Craft beer has gained popularity among consumers in the last decades, and the market share has grown continuously. Sour beer is a well-established category within the craft beer segment. It is characterised by having a pleasant and fresh tartness caused by the organic acids present in the beer. The primary organic acid today is lactate. Various production regimes exist for traditionally produced sour beer, and both spontaneous and inoculated fermentations are utilised.
Traditionally, most lactate in sour beer is produced by lactic acid bacteria before or during alcoholic fermentation. Some organic acids can also derive from acid-producing yeasts. In common for all traditional production regimes is the use of several microorganisms, which makes production challenging to control and relatively laborious. Therefore, a new production regime has been suggested, named “primary souring”, where selected strains of acid-producing non-conventional yeasts are enrolled to undertake both the acid production and alcoholic fermentation, thus simplifying the production.
This thesis mainly aimed to identify non-conventional acid-producing yeasts as potential candidates for the production of sour beer through “primary souring” and testing the candidates in a brewery-like setting. 131 yeast strains were screened for the ability to grow in enzymatically treated brewers’ wort (glucose wort) and reach pH <3.8. 25 strains passed the screening and were selected for further testing in brewers’ wort, and further selection was based on organic acid production, low alcohol production and aroma production. Out of the 25, the yeast Yarrowia lipolytica strain FNC0006 was chosen as the most suitable candidate for further testing as a starter culture for “primary souring” of sour beer. This selection was based on its ability to produce citrate, no production of alcohol and yielding a liquid with a pleasant pineapple-like aroma. Four more Y. lipolytica strains were obtained from the CBS-KNAW collection to test strain differences in fermentation kinetics and citrate production in brewers’ wort containing 30 ppm iso-α-acid. Two strains were selected, the in-house strain FNC0006 and the type strain CBS6124.1 from the CBS-KNAW collection. FNC0006 was selected for its ability to produce a liquid with a pineapple-like aroma and its superior growth characteristic. CBS6124.1 was selected due to its superior ability to lower pH and synthesise citrate and iso-citrate.

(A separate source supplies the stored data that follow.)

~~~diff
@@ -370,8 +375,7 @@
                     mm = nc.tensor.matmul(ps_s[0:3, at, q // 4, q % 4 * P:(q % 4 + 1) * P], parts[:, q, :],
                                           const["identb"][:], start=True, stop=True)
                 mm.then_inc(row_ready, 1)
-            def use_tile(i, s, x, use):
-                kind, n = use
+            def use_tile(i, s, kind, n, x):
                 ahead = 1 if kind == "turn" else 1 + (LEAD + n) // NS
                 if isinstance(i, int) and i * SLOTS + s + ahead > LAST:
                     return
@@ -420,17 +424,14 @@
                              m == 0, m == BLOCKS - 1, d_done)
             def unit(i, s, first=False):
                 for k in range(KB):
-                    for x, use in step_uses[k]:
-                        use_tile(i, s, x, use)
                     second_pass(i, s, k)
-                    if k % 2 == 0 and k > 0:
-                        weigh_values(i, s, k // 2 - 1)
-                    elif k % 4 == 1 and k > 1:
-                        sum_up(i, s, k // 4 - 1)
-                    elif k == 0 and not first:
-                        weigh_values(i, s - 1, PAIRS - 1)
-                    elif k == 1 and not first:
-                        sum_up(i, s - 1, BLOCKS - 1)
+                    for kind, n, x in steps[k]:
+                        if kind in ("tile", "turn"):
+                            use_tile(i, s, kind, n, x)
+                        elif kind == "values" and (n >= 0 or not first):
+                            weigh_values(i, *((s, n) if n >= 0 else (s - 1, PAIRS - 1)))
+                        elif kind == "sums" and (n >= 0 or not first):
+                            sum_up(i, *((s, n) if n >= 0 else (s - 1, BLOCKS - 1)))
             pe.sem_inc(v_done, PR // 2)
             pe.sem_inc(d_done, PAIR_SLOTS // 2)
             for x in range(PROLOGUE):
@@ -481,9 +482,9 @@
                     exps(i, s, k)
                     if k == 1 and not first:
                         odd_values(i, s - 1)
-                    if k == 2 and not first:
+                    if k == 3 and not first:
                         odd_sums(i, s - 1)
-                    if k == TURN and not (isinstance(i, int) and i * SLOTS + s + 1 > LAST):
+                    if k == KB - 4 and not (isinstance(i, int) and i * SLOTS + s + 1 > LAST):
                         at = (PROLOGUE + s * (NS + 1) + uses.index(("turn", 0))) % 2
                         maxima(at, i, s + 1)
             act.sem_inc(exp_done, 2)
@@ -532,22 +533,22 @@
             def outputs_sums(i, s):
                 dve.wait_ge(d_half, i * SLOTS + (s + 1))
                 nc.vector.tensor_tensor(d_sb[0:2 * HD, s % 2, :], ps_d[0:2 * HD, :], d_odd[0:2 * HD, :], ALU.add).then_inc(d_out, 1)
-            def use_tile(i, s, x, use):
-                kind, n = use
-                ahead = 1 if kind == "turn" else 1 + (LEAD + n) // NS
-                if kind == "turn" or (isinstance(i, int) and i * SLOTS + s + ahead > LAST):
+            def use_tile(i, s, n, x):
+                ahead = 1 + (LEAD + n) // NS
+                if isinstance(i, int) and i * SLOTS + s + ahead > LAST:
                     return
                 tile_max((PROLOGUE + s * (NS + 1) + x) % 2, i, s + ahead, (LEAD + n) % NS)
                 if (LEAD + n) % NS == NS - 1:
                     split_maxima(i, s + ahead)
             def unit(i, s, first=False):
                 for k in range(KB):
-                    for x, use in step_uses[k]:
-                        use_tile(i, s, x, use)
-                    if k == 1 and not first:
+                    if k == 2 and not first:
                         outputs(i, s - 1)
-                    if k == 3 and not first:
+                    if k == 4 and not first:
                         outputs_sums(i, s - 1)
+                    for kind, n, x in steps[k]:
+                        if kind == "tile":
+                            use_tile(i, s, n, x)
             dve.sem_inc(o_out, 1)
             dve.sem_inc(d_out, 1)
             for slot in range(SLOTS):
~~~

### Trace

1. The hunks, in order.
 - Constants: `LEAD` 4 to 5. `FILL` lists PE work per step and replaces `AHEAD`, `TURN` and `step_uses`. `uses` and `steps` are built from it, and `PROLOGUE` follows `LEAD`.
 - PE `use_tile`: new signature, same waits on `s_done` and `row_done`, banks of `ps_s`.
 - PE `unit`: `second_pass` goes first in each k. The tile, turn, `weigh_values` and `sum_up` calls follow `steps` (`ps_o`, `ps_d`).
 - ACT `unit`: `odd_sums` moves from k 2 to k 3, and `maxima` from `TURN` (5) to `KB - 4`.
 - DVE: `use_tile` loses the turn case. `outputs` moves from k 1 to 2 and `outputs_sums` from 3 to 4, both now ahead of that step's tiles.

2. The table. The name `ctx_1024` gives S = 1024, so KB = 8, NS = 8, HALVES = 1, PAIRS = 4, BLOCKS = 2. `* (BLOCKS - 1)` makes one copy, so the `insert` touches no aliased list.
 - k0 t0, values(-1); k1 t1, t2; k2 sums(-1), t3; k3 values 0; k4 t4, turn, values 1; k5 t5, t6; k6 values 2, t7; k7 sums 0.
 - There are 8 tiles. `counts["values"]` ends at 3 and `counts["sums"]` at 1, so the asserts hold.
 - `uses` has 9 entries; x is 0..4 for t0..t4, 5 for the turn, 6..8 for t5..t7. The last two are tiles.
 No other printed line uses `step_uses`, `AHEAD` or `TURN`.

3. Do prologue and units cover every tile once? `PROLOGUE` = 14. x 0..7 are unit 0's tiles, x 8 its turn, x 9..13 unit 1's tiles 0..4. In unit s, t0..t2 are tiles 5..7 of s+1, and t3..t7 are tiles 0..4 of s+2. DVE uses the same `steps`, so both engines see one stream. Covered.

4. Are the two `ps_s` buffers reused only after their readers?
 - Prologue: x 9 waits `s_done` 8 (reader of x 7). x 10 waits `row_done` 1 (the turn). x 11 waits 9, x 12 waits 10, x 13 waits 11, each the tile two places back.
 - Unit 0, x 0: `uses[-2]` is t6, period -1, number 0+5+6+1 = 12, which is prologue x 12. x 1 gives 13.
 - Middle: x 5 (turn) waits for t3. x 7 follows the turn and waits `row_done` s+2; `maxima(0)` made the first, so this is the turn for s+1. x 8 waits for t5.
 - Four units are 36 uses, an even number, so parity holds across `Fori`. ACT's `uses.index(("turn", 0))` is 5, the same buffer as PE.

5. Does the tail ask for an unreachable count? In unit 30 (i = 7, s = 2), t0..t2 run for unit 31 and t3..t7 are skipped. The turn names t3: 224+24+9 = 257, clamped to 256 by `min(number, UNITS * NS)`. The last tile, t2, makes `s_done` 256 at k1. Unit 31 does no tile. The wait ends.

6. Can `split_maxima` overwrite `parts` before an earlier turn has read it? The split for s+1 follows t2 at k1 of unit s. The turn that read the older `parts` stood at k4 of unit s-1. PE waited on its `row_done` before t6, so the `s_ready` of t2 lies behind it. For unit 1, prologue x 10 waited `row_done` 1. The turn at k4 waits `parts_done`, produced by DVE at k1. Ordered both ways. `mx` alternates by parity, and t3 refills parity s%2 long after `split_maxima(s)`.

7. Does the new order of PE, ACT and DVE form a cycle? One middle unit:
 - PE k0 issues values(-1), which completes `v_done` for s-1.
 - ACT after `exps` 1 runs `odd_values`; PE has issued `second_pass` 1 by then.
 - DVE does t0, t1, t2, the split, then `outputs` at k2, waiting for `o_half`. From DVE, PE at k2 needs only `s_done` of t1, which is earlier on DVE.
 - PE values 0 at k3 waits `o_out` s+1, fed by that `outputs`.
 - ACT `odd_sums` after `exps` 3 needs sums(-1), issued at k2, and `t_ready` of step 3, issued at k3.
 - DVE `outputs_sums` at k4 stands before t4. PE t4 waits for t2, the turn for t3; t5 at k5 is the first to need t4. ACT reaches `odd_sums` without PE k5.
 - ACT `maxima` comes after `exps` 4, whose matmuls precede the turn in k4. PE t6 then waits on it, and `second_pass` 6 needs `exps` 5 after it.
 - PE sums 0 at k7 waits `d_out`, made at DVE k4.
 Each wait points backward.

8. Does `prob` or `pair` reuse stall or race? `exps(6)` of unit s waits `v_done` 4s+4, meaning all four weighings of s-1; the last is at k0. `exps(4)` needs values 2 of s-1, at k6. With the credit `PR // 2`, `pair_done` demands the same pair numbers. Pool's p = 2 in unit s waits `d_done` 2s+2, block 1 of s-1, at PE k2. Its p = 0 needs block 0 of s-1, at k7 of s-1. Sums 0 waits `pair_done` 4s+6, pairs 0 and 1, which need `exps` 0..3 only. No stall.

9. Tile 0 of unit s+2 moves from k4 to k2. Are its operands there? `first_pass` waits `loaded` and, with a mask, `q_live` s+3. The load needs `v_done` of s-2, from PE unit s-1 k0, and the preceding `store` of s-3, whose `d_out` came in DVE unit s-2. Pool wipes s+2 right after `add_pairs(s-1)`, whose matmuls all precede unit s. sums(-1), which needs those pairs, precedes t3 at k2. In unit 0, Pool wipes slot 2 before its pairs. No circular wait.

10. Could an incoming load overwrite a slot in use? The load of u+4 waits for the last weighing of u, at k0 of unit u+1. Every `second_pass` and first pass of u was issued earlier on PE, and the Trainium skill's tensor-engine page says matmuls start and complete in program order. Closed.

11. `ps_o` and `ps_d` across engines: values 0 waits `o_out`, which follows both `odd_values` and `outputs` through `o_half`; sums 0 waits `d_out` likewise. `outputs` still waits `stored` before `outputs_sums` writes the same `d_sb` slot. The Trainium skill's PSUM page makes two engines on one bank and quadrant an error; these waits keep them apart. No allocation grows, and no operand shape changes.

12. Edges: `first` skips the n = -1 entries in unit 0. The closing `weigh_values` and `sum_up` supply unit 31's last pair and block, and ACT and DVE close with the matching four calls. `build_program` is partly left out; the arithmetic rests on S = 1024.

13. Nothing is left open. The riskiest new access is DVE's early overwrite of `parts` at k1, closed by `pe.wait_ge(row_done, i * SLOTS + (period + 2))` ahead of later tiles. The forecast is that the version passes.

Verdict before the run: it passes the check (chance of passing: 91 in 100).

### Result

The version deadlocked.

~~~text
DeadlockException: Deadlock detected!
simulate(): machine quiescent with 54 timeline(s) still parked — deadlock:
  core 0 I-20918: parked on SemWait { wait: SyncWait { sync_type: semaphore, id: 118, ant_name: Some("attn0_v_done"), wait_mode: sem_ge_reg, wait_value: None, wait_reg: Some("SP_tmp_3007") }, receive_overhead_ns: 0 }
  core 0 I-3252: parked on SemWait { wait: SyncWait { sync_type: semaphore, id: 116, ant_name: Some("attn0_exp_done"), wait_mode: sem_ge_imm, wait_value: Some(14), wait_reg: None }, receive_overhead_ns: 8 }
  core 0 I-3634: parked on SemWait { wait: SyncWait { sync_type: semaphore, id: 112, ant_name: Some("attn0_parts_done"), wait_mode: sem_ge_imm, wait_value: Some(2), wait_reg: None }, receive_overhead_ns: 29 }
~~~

Y. lipolytica is a dimorphic yeast, which is generally regarded as safe (GRAS), Crabtree-negative and strictly aerobic. It is extensively researched in biotech as a producer of multiple high-value metabolites, e.g., intermediates from the tricarboxylic acid cycle; citrate, iso-citrate, succinate, and α-ketoglutarate as well as aroma compounds (2-phenylethanol and γ-decalactone). As a starter culture, very few documented uses are found, and even fewer in a beverage context, despite potential as a producer of functional and organoleptic pleasing beverages.
Y. lipolytica FNC0006 was tested for aroma production and fermentation kinetics in a setting that would be possible to create in a brewery setting, which means fermentation in brewers’ wort containing iso-α-acid, at high and low aeration levels and at 20 ℃ and 30 ℃. It was found that FNC0006 could grow under the given conditions; it was, however, inhibited. It only consumed glucose and fructose, and despite meagre sugar consumption, it was able to assimilate 75-80% of the total amino acid in the high aeration treatments and synthesise 2-phenylethanol.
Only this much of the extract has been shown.